Eğer gazeteci isek işimiz, halkımızı yalan, yanlış ve düzmece haberler ya da akıldışı yorumlarla yanıltmak değil, 'en doğru ve tam bilgiyi en kısa zamanda' duyurarak aydınlatmaktır. Biz de insanız, elbet birilerini daha çok, birilerini daha az seveceğiz, birilerine hem selam hem de oy verirken diğerlerine ne selam ne de oy vereceğiz. Ama asla yalan yazmayacağız, halkın kafasını karıştırmak için aslı astarı olmayan dedikodular üzerinden uyduruk yorumlar yapmaya kalkışmayacağız. Gazetecilikle pazarlamacılık bir arada yürümez.
Akıldışı, gerçekdışı haberler uçuruluyor. Kamuoyunun yakından bildiği isimler kullanılarak hem kamuoyu yanıltılmak isteniyor hem de o isimler yıpratılıyor. Dün bu köşede iki isimden bahsetmiştim, birisi Haluk Koç'tu, diğeri de Hayati Tekin'di. İkisinin de adaylığı asla söz konusu değildi, olmazdı, olamazdı. Birisi siyasete veda hazırlığında, diğeri ise genel merkez yönetimiyle tersti. Ama onları kendi gelecekleri için potansiyel rakip görenler ya da yazacak gerçek haber bulamayanlar spekülasyona devam ediyordu.

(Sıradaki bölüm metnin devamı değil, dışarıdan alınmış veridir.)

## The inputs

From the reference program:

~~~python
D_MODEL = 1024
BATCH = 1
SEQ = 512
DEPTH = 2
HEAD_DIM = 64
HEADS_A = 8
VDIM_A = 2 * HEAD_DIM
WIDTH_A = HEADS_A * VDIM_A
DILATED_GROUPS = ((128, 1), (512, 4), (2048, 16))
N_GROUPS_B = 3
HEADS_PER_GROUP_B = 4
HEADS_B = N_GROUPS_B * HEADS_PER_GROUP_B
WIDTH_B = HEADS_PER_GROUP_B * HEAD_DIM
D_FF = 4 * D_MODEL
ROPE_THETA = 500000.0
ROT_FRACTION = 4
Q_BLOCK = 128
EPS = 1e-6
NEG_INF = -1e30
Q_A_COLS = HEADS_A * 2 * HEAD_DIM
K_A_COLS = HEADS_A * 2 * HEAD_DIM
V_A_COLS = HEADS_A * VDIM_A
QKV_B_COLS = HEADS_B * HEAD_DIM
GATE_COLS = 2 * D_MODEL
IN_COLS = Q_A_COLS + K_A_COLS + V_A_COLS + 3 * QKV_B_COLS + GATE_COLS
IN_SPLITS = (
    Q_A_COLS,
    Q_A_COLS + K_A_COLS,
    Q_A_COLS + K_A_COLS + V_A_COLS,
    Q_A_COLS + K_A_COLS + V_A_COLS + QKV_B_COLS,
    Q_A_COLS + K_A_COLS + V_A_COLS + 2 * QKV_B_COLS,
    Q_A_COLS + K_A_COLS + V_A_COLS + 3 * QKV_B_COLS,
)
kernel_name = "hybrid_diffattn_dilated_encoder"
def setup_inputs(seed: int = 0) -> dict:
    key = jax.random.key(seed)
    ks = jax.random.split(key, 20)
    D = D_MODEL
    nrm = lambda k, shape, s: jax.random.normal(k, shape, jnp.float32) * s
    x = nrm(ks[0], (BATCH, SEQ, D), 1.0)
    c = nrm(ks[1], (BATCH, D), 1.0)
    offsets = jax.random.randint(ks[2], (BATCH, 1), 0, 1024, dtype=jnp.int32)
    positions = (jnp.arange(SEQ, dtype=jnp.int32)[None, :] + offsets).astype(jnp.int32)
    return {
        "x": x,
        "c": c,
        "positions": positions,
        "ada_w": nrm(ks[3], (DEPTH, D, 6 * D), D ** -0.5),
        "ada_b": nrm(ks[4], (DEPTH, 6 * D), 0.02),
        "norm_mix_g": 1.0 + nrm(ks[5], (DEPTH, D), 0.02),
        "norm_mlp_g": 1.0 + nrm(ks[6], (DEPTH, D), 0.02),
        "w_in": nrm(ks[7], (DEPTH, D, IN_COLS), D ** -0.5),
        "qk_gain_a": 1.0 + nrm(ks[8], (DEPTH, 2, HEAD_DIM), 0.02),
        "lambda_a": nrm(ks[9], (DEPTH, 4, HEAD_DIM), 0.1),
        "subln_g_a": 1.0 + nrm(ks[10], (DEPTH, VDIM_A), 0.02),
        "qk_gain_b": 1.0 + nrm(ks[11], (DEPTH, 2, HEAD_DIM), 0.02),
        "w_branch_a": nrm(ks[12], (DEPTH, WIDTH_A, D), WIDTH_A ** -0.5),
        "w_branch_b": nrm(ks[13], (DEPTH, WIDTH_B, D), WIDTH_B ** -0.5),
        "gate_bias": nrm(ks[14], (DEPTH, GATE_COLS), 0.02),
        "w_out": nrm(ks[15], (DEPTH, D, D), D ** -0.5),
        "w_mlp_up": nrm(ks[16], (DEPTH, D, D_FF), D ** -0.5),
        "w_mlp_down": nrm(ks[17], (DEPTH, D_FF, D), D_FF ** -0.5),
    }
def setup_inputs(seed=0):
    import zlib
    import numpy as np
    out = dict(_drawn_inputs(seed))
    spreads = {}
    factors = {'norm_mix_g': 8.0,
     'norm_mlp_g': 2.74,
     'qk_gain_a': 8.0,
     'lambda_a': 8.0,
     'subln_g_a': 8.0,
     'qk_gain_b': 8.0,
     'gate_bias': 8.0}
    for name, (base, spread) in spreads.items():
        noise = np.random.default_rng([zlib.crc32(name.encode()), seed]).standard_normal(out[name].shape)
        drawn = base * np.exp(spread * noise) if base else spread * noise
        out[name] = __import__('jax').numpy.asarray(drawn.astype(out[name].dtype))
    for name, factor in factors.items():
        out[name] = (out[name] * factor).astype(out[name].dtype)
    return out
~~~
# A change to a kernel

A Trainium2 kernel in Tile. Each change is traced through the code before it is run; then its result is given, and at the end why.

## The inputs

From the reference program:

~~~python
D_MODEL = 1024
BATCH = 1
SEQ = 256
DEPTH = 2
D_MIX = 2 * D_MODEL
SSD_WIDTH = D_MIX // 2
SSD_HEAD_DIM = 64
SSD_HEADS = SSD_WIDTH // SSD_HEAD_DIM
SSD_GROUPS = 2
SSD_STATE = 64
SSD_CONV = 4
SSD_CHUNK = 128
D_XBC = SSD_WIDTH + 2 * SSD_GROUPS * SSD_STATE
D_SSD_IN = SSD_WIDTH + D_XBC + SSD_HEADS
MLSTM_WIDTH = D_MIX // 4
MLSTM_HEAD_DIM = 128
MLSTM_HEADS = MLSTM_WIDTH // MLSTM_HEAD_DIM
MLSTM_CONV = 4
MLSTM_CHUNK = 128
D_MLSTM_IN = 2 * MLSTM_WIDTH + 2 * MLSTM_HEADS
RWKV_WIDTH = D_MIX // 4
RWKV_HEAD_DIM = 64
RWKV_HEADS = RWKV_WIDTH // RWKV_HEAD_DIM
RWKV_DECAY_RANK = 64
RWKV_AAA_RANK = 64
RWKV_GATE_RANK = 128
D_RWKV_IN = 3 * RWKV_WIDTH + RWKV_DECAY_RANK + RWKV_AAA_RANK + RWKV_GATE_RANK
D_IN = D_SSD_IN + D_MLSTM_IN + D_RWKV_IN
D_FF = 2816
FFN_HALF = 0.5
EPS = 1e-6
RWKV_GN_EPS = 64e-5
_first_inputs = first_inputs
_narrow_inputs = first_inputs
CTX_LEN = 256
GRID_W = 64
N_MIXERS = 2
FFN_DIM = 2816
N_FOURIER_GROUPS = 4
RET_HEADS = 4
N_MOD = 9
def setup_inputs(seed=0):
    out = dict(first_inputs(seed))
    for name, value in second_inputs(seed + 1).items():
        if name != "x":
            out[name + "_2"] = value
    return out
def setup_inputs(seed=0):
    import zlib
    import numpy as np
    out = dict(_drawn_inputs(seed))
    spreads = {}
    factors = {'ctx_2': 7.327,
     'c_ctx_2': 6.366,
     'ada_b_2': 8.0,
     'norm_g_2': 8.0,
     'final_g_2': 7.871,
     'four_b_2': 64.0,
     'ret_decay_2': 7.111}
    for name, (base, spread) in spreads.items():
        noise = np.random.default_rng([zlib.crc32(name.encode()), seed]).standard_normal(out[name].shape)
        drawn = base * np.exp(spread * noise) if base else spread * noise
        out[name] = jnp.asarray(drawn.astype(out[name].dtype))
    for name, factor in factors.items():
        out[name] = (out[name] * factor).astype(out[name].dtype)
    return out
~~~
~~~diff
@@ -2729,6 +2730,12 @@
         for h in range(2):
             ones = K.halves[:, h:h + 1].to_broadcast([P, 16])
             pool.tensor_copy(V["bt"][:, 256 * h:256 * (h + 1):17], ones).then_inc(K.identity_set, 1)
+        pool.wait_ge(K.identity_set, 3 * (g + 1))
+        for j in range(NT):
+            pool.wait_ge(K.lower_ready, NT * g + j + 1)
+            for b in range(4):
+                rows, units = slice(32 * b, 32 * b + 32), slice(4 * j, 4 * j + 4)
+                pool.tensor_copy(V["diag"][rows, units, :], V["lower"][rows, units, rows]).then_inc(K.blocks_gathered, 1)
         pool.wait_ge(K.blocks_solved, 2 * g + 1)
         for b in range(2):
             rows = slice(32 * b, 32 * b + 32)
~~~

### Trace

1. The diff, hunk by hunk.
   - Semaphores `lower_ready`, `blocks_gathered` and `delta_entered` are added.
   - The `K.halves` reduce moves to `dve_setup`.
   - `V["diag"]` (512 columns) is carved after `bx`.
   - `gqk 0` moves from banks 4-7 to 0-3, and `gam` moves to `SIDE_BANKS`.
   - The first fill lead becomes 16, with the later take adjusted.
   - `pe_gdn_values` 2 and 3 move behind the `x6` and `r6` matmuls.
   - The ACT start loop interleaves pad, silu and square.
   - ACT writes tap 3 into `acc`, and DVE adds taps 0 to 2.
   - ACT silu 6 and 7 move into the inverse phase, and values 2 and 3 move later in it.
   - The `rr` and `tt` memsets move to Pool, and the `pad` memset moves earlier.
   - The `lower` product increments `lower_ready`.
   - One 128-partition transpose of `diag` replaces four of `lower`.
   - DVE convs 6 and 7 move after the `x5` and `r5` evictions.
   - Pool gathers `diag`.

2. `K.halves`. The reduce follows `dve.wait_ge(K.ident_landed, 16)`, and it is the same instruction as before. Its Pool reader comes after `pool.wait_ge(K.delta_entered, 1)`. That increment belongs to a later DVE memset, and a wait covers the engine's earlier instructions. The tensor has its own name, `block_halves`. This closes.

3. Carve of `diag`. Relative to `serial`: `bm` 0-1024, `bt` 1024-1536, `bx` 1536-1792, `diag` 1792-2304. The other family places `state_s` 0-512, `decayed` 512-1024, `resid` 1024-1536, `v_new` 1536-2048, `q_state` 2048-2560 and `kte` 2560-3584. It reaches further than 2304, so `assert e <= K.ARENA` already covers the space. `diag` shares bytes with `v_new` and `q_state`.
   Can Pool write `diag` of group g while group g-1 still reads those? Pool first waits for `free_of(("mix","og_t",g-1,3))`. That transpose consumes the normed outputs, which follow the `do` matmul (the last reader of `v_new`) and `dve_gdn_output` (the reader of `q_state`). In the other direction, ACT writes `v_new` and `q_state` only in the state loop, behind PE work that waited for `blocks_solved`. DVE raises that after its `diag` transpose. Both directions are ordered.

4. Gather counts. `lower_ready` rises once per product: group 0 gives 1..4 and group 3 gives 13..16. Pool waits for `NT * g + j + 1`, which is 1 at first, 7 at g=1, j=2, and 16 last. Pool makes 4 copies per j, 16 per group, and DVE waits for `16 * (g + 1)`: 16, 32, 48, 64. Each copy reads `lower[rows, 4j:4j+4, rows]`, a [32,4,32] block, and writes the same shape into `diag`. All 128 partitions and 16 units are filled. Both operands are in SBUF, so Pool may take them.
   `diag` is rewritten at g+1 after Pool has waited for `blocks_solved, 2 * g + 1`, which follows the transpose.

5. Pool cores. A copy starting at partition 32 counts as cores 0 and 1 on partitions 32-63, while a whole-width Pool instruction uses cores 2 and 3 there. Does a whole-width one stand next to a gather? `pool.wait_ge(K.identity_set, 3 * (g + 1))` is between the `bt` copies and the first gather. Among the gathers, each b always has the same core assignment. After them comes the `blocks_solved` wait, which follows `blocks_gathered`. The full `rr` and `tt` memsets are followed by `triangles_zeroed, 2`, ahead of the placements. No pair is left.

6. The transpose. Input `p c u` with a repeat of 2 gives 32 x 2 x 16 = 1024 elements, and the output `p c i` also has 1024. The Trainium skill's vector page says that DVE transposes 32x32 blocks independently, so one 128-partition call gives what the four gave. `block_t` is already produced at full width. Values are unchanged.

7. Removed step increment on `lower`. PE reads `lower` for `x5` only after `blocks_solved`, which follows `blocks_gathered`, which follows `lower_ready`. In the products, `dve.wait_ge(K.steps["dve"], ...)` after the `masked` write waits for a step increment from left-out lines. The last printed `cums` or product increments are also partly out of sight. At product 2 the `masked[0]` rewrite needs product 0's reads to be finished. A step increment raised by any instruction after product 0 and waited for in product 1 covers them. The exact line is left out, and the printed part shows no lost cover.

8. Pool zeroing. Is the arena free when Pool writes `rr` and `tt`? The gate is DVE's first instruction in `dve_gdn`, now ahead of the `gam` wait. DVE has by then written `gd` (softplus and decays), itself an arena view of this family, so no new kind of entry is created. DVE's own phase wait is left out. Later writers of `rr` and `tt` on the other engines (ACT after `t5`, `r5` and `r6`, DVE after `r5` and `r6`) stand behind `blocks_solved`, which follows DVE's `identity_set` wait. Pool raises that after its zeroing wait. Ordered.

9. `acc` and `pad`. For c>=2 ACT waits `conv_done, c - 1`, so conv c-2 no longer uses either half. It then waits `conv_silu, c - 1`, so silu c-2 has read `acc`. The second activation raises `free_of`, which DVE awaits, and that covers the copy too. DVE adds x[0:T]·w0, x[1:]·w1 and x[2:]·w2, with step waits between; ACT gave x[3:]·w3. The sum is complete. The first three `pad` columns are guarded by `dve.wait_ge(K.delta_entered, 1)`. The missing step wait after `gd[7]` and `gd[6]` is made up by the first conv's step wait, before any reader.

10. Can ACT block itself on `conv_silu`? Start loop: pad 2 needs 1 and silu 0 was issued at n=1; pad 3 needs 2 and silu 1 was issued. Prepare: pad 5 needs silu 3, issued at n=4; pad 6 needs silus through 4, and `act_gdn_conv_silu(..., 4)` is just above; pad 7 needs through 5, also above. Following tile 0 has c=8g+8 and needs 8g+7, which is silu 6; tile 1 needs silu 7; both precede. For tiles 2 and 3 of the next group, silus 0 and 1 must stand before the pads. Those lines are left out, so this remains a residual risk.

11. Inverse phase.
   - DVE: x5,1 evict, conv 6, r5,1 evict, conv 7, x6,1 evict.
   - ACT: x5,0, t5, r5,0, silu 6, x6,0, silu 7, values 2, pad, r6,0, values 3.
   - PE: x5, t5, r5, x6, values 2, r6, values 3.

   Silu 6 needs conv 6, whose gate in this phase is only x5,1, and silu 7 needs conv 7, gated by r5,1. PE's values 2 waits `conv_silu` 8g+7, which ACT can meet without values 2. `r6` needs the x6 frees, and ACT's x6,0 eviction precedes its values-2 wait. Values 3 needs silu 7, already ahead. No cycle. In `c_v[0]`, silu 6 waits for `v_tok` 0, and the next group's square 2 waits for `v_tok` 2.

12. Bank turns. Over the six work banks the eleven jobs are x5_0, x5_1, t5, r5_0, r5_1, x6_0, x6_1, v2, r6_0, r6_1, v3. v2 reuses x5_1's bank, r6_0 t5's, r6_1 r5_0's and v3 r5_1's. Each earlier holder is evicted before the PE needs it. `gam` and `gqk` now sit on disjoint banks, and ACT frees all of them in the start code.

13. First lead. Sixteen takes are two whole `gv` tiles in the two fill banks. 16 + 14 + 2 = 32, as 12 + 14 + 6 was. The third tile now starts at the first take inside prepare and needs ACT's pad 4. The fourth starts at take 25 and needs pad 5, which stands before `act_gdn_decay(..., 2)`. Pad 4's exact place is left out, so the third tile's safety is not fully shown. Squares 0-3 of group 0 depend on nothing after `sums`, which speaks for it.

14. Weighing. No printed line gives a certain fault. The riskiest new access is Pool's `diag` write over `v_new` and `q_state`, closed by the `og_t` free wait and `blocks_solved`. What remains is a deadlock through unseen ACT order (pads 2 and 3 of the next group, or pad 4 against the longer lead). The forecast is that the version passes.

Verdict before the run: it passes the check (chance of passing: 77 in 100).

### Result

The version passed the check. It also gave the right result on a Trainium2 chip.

Ben Prof. Dr. Haluk Koç'un aday olmayacağını önceki gün yazmıştım, Haluk Hoca da 'aday olmayacağını' dün açıkladı. Ben 'CHP'de Haluk Koç'un adı ikide bir ortaya atılıyor. Haluk Hoca'nın CHP içindeki konumu ve siyasete nokta koymaya hazırlanmasına rağmen meselenin tekrar tekrar gündeme taşınması düşündürücü. Sanki birileri Haluk Hoca'yı özellikle yıpratmak istiyor' demiştim. Haluk Hoca da 'Son günlerde belediye başkanlığı adaylığı konusunda Ankara, Samsun, son olarak da İzmir için adının geçirildiğinden' bahisle haberleri yalanladı. Hoca'nın açıklamasının tamamını haber sütunlarımızda ıslak imzasıyla bulacaksınız.
Bir diğer yalanlama da adı CHP büyükşehir adayı olarak geçen eski belediye başkanı ve eski milletvekili Hayati Tekin'den geldi. İyi Parti İl Başkanı Av. Recep Güleroğlu'nun 'Hayati Tekin ittifak için ideal adaydır' mealindeki açıklaması üzerine Hayati Tekin, Haber Gazetesi muhabirine 'adaylığının söz konusu olmadığını ve olamayacağını' belitti. Bu konuyu da haber sayfamıza taşıdık.
Aynı hayal mahsulü ve yıpratıcı söylentiler hem Zihni Şahin hem de Osman Genç üzerinden de yayılıyor. Üstelik de 31 Mart seçimlerinde aday olabilmek için yola çıktıkları partilerinin karşısında olacakları söylemiyle. Osman Genç, AK Parti'nin sonradan olma mensubu değildir, o toprakların, o iklimin, o hava ve suyun koynunda büyümüştür. Kızabilir, hem de çok kızabilir ama partisinin karşısına geçmez. Bunu ondan beklemek ona dostluk değil hakarettir.
Aynı şey Zihni Şahin için de geçerlidir. Onun boy attığı toprak başka olsa da Zihni Şahin karakteri 'sırf aday gösterilmediği' için partisinin karşısına geçmesine izin vermez. Esaslı fikir ayrılıkları doğarsa, onuruyla oynanırsa bir an bile durmaz belki ama asla makam ve mevki gerekçesiyle böyle bir yola sapmaz. Bir de şu var: Olmayacak duaya da amin demez.